In a widely viewed interview two weeks ago, Prof Sachs clearly explained how the conflict began in 2014 when the US overthrew Ukraine’s democratically elected president, Victor Yanukovych.

A pro-Western, pro-Nato, anti-Russian government was subsequently installed and immediately started arming and preparing the Ukrainians for a proxy war with Russia.

John Mearsheimer, a professor at the University of Chicago and leading proponent of the geopolitical school of Realism, argues that “Russia’s security concerns deserve respect”.

According to Mearsheimer, Nato’s eastward push and the arming of Ukraine with missiles aimed at Moscow are the direct cause of the Ukraine war.

Mearsheimer is at pains to emphasise that the Russians tried for two decades to stop the aggressive advance using diplomatic means, but Washington was having none of it. This is all well documented, with the Minsk agreements — ignored by Ukraine and Nato — being but one example.

Eventually, Ukraine became the final red line that was crossed. As Mearsheimer and others have rhetorically asked, how would Washington react if Mexico went into a military alliance with Russia and China and started preparing for war with the US?

What does this all mean for SA — a key member of Brics and the Global South — which still trades and has relations with the West? We are witnessing the final throes of an Anglo-Saxon empire and a European political elite, throwing everything at the war in a bid to prevent the rise of multipolar world where no single power has the authority to act like a rogue police officer.

The US and Nato’s history of illegal wars and bombing in places such as Serbia, Afghanistan, Iraq, Syria and Libya — all condemned by the UN Security Council — have given democracy in the West a bad name.

Emboldened by Russia and China’s stance against imperialism, the resistance against unipolar Western hegemony in the global South is noteworthy and growing. In Africa, witness the Sahel bloc of Burkina Faso, Niger and Chad, all expelling the French and Americans from their countries and declaring a new common currency.

Locally, the DA is closely aligned with the West and Nato. DA leader John Steenhuisen’s visit to Ukraine was sponsored by the Brenthurst Foundation, a neoliberal conservative think-tank funded by the Oppenheimers, who advise the DA on policy and are closely aligned with the National Endowment for Democracy (NED).

The NED is wholly funded by the US state department, and its founding director, Alan Weinstein, noted in an interview with the Washington Post that it “does much of the work the CIA used to to do”.

The ANC and all South Africans should be wary of becoming a vassal, or client state, of Washington, whose interests will always supersede that of the local population.

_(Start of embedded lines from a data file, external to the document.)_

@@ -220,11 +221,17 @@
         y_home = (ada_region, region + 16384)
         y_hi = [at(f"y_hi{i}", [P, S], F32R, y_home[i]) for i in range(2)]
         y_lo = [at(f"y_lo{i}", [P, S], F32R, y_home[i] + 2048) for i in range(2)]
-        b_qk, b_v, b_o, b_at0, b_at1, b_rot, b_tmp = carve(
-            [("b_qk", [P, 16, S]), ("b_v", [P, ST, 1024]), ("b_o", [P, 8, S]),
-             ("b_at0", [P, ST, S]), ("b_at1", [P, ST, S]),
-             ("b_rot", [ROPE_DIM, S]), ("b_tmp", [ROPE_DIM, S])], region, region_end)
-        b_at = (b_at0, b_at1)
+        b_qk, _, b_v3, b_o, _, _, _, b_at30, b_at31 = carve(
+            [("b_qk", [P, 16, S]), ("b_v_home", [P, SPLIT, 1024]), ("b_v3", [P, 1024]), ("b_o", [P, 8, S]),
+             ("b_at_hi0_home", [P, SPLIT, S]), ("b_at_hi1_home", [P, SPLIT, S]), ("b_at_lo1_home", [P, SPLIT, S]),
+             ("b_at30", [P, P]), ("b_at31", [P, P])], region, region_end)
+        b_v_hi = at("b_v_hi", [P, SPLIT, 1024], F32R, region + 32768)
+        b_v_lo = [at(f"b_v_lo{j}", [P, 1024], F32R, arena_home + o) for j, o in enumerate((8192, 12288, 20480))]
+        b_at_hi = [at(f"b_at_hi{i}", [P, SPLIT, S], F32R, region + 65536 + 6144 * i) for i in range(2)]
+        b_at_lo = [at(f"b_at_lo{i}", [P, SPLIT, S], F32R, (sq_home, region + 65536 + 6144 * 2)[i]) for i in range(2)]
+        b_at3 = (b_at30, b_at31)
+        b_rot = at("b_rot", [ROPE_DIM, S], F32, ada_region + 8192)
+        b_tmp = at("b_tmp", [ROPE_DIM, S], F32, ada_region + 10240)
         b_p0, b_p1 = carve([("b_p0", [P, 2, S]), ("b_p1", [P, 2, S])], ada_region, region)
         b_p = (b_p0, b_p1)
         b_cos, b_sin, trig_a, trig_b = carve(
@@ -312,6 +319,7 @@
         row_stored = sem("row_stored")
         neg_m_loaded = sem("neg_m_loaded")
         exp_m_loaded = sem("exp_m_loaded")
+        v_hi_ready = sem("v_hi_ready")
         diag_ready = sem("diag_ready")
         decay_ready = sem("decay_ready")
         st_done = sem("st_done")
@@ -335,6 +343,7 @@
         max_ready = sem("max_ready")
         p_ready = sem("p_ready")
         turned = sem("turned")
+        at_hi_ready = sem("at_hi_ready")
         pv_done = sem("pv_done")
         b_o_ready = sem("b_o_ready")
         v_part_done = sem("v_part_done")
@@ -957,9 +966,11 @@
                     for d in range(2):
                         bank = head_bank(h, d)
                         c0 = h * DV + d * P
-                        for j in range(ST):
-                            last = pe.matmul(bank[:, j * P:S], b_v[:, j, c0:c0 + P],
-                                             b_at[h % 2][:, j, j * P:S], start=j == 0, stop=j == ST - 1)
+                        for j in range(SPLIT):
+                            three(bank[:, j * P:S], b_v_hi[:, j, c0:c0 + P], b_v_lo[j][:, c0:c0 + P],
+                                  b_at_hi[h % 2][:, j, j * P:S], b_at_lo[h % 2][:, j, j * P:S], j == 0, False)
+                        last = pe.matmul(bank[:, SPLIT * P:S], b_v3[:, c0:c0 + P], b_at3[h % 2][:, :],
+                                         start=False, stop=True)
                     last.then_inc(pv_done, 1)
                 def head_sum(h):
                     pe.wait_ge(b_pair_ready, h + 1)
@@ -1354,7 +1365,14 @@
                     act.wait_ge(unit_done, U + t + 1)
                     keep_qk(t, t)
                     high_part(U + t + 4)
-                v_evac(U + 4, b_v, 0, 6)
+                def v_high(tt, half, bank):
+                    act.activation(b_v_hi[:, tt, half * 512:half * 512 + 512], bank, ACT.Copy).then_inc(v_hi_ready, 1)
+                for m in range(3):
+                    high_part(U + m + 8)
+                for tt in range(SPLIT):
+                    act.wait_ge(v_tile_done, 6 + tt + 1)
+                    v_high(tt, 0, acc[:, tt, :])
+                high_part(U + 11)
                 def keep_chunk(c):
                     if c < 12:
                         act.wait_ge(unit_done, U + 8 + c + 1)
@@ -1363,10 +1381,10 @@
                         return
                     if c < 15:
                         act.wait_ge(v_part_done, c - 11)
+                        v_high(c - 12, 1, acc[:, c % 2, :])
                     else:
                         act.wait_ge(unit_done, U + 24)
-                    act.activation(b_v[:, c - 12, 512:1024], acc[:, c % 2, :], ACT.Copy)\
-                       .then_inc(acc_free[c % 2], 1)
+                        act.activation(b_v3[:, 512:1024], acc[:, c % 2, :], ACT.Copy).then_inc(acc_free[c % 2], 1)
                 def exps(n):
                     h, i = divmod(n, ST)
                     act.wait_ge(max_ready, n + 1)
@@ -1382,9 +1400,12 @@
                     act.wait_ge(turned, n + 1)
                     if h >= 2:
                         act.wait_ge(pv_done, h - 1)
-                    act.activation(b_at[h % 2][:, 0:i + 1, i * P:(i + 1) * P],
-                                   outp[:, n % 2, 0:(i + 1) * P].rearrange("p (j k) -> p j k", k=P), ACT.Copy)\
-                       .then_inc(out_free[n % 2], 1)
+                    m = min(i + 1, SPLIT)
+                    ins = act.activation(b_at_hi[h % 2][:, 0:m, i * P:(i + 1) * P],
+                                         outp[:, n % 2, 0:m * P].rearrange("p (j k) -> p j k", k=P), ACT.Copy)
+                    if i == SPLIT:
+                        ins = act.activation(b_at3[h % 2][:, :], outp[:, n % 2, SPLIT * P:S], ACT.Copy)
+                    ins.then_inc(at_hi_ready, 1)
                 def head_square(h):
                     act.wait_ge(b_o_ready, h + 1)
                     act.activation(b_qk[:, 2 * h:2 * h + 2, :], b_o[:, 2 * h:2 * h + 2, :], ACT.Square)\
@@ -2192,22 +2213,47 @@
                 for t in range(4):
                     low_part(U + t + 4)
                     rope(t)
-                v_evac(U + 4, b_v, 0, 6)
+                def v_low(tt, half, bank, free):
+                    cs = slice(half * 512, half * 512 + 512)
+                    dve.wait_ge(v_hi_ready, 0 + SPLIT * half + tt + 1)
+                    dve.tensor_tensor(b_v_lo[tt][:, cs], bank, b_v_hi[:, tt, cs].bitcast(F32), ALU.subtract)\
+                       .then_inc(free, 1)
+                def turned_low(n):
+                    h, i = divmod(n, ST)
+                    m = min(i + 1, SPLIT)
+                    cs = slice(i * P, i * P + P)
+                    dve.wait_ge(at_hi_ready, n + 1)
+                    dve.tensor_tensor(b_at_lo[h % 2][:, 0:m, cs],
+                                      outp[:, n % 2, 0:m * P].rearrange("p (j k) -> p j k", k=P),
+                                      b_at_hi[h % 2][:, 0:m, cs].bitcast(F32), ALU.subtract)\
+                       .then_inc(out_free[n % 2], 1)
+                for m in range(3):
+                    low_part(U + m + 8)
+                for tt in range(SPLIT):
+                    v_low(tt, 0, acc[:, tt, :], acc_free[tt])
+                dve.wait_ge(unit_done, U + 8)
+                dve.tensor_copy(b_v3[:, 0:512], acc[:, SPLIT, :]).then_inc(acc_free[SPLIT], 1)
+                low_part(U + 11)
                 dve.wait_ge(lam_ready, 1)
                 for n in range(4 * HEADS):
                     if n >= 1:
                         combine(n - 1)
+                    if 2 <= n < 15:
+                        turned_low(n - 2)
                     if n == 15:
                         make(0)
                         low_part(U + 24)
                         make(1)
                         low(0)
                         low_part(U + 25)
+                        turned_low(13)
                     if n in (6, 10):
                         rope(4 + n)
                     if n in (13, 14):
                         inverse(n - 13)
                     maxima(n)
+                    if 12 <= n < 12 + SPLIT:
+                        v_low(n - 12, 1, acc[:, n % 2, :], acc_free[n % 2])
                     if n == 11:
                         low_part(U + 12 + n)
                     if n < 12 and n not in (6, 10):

China, which presciently chose not to attend the Swiss gathering, is SA’s leading trading partner. It is worth noting that it has never invaded another country. That is unlike the US, which has encircled China with almost 400 military bases, part of more than 800 bases it has globally in the name of “democracy”.

The illegal seizure (theft) of billions in Russian assets by the UK, EU and US has also shown the developing world not to have all their eggs in one basket. “De-dollarisation” is therefore seen as a valid strategy for building self-reliance and a more equitable multipolar world. Brazil and China’s decision to no longer trade in dollars is a case in point.

The founding father of a free liberated Africa, Ghanaian president Kwame Nkrumah, noted at independence in 1957 that “we look neither west, nor east, but forward”. SA’s foreign policy is on a stable and ethical footing, well poised to embrace the rapidly changing geopolitical landscape.

Lomola’s key task is to keep SA’s foreign policy grounded in the distinguished work started by his predecessor, Naledi Pandor, while continuing to play a key leadership role in Africa grounded in principles of sovereignty and equality for all nations and people.

• Cohen is founder of pan-African design and communications consultancy Pathfinder Ubuntu.